Während eine offizielle Antwort auf die Fragen Japans noch aussteht, meldete sich kurze Zeit nach der Pressekonferenz in Tokio der russische Ex-Präsident und Stellvertretende Vorsitzende des Nationalen Sicherheitsrates Dmitri Medwedew zu Wort. Um 11:12 Uhr Moskauer Zeit schrieb er in seinem offiziellen Telegram-Account, dass Japan weder Gas noch Öl aus Russland erhalten werde und auch die Beteiligung an Sachalin-2 nunmehr vergessen könne. Wörtlich schrieb Medwedew:
"Der japanische Premierminister Kishida hat vor Kurzem gesagt, dass eine Obergrenze für den russischen Ölpreis auf die Hälfte des derzeitigen Preises festgelegt werden soll. Darüber hinaus wird es einen Mechanismus geben, der verhindert, dass unser Öl zu einem höheren Preis als dem festgelegten gekauft wird.
Übersetzt aus dem Japanischen ins Russische bedeutet dies:
1. Es wird deutlich weniger Öl auf dem Markt sein und sein Preis wird viel höher sein. Über dem prognostizierten astronomischen Preis von 300 - 400 USD. Vergleichen Sie dies mit der Dynamik der Gaspreise.
2. Was Japan angeht, so wird es weder Öl noch Gas aus Russland erhalten. Auch eine Beteiligung am LNG-Projekt Sachalin-2 ist nicht mehr vorgesehen.
Arigato [Danke]!"
Ausgerechnet am Tag zuvor hat die auflagenstärkste japanische Tageszeitung Asahi Shimbun – auch für Japan – eine verheerende Bilanz der westlichen Sanktionen gegen Russland gezogen.

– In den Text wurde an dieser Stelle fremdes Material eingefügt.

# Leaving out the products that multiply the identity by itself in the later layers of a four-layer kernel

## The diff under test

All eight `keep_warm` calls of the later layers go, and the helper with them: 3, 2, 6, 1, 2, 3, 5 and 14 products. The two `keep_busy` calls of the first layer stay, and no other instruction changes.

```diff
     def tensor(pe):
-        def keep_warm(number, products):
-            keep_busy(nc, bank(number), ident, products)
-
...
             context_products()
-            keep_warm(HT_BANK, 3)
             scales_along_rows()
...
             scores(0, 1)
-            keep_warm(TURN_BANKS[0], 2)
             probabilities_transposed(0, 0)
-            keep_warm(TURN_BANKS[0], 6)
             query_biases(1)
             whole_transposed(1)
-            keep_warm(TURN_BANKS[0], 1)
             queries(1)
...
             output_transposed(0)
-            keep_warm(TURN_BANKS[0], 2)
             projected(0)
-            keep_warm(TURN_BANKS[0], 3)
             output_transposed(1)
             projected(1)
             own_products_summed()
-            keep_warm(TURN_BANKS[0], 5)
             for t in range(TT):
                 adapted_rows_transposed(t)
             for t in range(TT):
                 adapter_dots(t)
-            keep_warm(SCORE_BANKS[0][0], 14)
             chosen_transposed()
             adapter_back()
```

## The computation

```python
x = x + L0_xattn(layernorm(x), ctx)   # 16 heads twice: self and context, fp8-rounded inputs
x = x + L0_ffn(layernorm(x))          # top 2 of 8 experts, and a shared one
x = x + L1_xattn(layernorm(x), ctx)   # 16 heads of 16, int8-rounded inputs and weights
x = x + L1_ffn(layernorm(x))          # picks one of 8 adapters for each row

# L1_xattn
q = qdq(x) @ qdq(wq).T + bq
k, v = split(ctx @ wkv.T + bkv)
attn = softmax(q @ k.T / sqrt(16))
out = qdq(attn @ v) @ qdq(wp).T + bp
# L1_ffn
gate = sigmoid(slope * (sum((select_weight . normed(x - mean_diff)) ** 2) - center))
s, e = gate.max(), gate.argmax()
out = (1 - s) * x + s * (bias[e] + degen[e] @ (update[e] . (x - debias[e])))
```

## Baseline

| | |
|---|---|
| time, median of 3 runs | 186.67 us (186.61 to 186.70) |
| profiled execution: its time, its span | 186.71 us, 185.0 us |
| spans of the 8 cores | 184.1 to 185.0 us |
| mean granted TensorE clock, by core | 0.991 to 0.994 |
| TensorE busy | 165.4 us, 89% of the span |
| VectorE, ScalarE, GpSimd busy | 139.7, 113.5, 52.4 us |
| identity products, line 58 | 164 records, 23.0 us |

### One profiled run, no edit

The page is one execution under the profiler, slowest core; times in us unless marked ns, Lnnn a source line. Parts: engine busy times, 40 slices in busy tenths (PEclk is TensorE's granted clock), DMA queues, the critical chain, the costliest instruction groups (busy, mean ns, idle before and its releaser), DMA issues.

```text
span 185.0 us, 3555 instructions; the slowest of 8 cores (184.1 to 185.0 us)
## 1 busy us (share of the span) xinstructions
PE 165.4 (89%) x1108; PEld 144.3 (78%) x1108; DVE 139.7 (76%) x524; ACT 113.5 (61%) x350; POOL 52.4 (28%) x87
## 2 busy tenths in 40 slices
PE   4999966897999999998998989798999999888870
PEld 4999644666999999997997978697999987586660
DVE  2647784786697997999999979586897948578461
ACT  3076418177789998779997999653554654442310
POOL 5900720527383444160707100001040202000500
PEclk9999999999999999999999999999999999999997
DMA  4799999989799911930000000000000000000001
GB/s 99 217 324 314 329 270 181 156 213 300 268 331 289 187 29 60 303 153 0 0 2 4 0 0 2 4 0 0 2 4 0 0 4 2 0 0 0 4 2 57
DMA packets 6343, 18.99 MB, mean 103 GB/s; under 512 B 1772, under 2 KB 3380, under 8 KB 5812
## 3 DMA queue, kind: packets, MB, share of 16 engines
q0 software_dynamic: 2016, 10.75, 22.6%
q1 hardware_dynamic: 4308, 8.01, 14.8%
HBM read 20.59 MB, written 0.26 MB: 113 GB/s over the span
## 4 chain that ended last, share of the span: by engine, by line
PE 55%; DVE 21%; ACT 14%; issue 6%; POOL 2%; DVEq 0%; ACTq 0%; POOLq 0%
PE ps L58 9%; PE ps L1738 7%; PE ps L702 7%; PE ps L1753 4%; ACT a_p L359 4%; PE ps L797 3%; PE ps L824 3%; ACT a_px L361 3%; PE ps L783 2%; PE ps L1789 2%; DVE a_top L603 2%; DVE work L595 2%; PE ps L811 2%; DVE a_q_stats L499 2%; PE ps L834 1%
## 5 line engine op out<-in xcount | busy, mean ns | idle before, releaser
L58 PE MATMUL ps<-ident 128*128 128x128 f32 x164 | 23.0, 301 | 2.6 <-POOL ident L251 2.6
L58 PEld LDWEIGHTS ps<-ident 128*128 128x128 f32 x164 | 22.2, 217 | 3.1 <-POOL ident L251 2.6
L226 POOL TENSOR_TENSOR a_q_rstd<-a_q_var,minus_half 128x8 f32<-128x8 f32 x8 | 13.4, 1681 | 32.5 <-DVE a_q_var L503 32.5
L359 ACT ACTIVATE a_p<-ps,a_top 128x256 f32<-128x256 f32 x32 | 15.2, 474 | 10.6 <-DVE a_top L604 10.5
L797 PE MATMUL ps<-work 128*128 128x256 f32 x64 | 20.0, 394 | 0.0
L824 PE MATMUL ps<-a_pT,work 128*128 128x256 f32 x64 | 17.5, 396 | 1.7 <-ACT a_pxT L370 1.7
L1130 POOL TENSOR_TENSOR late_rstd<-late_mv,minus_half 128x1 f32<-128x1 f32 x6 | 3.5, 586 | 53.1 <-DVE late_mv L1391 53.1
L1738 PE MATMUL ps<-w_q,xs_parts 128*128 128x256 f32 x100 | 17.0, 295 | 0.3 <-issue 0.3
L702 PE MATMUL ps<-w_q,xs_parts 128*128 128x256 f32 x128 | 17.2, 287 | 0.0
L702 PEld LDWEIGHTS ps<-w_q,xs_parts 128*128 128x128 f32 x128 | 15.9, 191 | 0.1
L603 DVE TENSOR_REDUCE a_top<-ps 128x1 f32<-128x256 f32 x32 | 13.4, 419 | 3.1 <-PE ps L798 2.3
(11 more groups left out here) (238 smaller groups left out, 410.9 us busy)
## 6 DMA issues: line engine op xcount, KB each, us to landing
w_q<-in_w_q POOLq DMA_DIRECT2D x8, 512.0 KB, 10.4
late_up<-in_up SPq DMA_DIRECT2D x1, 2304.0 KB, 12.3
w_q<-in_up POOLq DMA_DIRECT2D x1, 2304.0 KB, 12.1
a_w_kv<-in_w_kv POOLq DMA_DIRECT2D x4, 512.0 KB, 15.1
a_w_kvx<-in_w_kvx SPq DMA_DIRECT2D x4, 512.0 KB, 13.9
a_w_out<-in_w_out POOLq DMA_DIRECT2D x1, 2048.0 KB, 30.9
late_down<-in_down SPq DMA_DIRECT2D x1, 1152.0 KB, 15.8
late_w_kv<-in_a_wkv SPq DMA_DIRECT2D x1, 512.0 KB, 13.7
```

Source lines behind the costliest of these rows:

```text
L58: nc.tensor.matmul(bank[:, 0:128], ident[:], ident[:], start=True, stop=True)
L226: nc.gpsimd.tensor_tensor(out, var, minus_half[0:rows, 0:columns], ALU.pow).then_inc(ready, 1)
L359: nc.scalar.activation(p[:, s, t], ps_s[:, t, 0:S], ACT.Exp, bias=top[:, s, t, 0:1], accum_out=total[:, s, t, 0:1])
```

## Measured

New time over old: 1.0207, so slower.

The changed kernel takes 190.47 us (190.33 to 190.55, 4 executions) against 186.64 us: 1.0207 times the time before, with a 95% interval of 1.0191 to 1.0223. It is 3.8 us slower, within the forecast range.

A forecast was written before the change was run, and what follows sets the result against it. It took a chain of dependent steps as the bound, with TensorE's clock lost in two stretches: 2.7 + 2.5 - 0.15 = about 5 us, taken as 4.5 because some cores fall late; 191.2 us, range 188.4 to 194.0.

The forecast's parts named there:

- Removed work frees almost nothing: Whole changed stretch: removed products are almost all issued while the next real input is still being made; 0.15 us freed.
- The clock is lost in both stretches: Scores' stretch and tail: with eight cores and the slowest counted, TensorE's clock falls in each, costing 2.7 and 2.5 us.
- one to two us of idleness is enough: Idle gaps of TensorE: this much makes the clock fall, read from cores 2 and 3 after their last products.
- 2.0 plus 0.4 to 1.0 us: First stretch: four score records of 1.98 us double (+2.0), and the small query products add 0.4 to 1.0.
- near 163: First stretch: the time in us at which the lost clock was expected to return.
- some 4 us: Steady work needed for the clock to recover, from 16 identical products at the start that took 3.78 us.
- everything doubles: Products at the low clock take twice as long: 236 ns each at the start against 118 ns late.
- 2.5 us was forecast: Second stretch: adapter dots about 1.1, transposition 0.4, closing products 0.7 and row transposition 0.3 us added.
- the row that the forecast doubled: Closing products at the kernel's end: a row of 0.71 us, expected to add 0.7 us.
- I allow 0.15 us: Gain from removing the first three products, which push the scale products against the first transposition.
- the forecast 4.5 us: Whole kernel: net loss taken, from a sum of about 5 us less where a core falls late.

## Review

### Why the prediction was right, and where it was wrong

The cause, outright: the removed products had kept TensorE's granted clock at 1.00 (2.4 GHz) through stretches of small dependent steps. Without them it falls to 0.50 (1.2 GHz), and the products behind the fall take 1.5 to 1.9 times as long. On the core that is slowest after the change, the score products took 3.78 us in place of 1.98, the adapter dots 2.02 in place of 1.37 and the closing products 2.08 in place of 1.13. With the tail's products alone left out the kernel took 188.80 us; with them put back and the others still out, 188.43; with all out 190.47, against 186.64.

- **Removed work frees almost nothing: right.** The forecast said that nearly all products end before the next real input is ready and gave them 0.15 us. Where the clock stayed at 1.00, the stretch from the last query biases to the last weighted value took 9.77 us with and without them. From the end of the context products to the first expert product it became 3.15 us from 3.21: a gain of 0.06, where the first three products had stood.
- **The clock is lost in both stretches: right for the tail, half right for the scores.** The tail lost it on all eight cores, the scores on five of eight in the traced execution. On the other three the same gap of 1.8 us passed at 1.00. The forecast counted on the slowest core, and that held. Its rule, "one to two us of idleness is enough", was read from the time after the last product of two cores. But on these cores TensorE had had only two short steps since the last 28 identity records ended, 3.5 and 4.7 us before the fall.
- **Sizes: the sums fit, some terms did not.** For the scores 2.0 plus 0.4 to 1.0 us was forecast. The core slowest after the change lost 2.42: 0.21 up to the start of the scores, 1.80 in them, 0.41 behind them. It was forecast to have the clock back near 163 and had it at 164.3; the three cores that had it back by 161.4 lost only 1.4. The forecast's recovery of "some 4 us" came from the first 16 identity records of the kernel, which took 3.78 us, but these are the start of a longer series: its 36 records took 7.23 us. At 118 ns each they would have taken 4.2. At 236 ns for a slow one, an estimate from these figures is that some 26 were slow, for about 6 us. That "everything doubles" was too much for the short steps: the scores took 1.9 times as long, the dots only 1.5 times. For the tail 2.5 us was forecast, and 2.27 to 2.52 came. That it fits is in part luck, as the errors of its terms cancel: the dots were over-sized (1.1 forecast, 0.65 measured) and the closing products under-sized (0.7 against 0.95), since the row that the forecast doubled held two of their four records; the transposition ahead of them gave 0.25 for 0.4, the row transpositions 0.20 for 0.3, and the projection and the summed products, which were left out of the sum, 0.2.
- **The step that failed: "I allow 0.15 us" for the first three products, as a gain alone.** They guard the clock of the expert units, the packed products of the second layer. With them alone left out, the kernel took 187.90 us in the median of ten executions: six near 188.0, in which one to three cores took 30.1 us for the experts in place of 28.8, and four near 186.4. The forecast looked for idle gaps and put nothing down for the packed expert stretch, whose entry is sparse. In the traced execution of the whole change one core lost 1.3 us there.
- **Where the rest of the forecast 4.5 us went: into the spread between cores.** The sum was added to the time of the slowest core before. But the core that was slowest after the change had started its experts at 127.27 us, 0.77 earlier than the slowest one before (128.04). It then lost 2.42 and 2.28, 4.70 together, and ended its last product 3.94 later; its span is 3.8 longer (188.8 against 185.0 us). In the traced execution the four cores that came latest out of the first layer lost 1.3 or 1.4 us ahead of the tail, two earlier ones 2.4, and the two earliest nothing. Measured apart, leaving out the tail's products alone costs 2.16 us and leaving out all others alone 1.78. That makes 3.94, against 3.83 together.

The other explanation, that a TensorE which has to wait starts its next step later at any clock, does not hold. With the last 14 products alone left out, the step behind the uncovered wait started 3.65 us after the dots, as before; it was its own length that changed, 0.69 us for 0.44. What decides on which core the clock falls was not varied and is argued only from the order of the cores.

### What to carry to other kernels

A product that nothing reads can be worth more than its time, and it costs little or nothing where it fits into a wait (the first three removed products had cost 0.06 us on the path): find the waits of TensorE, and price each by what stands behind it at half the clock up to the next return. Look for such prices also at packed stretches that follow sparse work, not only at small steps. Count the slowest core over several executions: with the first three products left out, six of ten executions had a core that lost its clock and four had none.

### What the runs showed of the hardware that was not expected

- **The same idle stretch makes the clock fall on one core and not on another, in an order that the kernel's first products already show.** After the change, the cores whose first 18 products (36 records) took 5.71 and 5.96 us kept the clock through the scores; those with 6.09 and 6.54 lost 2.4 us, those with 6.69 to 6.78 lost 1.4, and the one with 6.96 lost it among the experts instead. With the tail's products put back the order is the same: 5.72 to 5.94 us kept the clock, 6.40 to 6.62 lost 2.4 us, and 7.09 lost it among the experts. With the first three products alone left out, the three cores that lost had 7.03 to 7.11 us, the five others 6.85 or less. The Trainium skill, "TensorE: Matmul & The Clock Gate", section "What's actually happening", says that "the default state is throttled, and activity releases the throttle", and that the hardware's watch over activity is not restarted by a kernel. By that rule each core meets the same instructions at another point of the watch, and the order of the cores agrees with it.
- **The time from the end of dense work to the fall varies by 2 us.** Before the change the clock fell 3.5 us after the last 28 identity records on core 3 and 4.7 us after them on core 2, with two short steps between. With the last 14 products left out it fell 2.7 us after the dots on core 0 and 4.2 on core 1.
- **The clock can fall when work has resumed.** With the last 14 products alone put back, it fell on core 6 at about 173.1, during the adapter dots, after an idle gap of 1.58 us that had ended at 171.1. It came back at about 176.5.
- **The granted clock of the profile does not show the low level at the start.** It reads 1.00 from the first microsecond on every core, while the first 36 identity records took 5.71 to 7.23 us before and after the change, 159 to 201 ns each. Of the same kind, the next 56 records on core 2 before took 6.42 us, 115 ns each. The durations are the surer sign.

Sie haben sich als ein Bumerang für die westlichen Länder erwiesen, indem sie zu einem starken Anstieg der Energie- und anderer Rohstoffpreise geführt haben. Das wiederum wirke sich in Form von Inflation auf die westlichen Länder aus, heißt es in dem Artikel.
"Russland ist neben den USA eine der wenigen Großmächte, die sich in der Regel mit allem Nötigen versorgen kann, so dass es schwierig ist, von Wirtschaftssanktionen eine kurzfristige Wirkung zu erwarten",
zitierte die Zeitung Yasuhiro Enomoto, den stellvertretenden Direktor des Marubeni-Instituts für Wirtschaftsforschung.
Wenn man bedenkt, dass die russische Regierung (mit niemand anderem als Dmitri Medwedew an der Spitze) noch vor wenigen Jahren bereit war, Japan ein Kondominium an den südlichen Kurilen und weitreichende Ausbeutungsrechte im gesamten Fernen Osten des Landes einzuräumen, und damit die russischen "Patrioten" in helle Aufruhr versetzte, haben die Verhandlungskünste der japanischen Politiker das Land der aufgehenden Sonne heute wahrlich weit gebracht.